Baca berita tanpa iklan. Gabung Kompas.com+
Kompas.com - 28/11/2020, 21:44 WIB
Inang Sh ,
Mikhael Gewati

Tim Redaksi

KOMPAS.com – Sebuah kolektif anak muda lintas komunitas menggelar pawai iklim serentak di empat kota, yaitu Jakarta, Serang, Bandung, dan Makassar, dalam rangka aksi “Asia Climate Rally”, Jumat (27/11/2020).

Juru bicara Pawai Iklim Salsabila mengatakan, aksi ini digelar mengingat banyak negara Asia yang bernasib sama, terutama dalam hal ekologi di mana pemerintah belum berusaha mengatasi krisis iklim dengan serius.

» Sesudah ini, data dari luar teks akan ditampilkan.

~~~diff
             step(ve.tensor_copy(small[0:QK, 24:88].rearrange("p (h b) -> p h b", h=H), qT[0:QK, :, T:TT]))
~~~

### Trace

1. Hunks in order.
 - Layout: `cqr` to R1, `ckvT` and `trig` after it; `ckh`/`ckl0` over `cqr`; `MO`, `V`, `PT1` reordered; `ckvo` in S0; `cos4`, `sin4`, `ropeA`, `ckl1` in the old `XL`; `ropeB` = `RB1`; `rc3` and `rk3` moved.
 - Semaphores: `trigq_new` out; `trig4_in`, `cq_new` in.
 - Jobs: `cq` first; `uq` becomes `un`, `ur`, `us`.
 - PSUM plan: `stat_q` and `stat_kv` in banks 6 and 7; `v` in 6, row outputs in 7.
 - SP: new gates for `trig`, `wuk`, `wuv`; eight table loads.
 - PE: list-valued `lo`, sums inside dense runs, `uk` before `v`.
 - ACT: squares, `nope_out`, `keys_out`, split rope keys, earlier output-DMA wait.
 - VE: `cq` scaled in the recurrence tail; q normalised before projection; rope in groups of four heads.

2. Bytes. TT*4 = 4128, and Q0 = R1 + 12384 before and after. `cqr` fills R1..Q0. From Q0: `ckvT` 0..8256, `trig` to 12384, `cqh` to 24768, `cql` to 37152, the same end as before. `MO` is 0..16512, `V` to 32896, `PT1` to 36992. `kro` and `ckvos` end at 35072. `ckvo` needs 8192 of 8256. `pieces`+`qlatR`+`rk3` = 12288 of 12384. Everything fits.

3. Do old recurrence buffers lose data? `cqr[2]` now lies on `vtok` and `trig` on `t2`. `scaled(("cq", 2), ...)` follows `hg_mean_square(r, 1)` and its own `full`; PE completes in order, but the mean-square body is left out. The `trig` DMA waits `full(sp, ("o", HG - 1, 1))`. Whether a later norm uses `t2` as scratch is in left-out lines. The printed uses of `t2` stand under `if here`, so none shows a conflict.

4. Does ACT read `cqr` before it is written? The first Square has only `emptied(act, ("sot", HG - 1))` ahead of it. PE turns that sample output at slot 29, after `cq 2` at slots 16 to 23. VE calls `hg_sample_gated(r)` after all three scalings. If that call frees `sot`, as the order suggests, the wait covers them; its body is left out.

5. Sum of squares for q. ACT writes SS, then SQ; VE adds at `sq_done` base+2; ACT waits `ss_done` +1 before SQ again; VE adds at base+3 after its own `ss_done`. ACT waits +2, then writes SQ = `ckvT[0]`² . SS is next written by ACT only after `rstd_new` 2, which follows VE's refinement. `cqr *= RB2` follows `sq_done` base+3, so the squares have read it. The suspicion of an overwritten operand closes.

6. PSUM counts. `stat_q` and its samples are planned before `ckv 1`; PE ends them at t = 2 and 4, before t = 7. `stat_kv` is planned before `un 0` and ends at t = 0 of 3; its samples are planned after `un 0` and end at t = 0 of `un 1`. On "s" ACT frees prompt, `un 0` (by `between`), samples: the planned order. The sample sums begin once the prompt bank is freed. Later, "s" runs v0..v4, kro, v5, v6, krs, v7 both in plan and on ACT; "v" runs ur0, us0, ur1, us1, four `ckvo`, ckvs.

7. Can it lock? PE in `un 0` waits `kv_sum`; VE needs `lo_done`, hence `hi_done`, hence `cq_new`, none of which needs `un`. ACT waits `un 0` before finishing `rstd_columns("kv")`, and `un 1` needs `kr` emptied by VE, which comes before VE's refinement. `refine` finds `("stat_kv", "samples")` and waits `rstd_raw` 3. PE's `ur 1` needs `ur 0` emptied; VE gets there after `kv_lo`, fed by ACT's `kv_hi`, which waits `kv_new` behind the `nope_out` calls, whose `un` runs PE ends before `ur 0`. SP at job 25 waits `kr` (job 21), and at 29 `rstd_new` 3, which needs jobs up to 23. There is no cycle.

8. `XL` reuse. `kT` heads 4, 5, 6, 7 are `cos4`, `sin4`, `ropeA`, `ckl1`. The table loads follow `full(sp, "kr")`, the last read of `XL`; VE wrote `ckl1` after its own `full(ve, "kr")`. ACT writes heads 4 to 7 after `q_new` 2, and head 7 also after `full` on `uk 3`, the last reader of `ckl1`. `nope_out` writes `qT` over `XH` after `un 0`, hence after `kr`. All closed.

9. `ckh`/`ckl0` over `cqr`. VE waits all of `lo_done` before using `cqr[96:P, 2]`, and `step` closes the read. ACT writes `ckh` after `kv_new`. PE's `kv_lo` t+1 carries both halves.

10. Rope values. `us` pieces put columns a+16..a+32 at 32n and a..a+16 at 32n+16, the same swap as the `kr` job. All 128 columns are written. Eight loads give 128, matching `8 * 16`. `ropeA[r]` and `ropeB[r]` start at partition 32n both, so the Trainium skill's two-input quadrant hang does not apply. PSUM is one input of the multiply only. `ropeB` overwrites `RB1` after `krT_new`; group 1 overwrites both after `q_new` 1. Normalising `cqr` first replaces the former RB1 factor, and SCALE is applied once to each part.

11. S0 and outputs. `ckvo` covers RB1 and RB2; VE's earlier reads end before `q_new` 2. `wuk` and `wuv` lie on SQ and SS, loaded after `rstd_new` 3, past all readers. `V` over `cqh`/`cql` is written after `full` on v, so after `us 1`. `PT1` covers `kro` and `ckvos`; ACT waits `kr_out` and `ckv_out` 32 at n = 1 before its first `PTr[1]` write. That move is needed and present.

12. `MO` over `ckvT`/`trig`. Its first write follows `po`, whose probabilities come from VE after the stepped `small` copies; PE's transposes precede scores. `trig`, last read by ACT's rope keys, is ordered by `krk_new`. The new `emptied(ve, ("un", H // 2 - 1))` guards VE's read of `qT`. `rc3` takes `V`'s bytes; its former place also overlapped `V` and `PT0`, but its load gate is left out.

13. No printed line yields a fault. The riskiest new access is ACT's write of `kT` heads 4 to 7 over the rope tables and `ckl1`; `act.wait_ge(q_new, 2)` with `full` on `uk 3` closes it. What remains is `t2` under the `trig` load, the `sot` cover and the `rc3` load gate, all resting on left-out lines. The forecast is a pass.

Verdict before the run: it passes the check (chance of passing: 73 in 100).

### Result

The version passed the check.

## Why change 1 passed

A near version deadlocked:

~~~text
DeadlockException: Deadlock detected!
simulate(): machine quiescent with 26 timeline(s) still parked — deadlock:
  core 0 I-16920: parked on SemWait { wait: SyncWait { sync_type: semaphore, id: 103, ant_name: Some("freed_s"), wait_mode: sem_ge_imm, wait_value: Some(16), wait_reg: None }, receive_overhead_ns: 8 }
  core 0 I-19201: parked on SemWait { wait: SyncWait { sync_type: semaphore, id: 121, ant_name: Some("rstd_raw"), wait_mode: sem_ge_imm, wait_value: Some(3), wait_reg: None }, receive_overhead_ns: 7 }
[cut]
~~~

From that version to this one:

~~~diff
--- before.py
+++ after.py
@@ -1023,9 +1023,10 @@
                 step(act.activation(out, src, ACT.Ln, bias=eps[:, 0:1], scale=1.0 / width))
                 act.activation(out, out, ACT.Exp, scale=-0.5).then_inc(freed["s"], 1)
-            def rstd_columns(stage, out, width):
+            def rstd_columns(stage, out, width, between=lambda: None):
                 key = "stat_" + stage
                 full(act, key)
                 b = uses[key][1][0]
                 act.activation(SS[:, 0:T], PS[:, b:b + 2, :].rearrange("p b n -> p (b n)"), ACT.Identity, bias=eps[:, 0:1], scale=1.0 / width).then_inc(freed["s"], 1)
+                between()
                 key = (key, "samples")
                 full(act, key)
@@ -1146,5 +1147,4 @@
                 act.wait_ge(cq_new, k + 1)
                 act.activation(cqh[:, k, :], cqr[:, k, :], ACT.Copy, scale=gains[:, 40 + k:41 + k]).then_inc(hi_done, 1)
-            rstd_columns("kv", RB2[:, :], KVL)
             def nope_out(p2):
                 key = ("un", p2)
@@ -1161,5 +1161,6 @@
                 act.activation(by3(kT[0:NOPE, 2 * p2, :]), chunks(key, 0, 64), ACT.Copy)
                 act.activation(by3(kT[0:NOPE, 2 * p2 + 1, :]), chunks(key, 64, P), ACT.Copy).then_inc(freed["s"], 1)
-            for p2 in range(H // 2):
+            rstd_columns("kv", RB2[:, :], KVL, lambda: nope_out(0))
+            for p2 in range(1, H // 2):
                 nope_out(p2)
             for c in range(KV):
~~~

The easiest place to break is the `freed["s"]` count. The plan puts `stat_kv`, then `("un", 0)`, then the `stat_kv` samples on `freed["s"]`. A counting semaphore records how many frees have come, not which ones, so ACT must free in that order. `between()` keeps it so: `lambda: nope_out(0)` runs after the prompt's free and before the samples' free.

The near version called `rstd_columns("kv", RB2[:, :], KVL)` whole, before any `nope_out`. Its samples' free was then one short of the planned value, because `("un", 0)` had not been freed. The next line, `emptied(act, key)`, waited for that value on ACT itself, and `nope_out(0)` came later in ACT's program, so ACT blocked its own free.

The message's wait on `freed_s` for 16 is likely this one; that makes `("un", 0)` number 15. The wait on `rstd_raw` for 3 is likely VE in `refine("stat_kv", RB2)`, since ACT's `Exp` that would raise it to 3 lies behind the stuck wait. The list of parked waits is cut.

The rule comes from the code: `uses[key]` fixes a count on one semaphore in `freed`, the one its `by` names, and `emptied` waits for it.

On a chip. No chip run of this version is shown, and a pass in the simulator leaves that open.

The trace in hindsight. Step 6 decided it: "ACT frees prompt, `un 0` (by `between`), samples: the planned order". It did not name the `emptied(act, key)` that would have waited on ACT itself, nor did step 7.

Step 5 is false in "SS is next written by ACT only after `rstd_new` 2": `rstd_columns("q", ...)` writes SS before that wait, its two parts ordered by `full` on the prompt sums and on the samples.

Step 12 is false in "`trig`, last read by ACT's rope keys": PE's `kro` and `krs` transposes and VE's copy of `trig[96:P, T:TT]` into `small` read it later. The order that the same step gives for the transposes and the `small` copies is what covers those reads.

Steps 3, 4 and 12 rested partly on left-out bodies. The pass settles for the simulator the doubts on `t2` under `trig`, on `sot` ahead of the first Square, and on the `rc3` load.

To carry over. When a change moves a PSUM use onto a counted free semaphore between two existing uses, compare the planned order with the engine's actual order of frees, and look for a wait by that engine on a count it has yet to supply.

Dia mencontohkan, Filipina baru saja memiliki Undang-Undang (UU) Antiteror yang berpotensi mengkriminalisasi pejuang lingkungan, Indonesia baru disahkan omnibus law yang kontroversial, dan banyak kebijakan serupa di negara-negara Asia lainnya.

“Jadi itu yang mendorong pemuda-pemudi di Asia membentuk acara “Asia Climate Rally”,” ungkapnya kepada Kompas.com melalui sambungan telepon, Jumat (27/11/2020).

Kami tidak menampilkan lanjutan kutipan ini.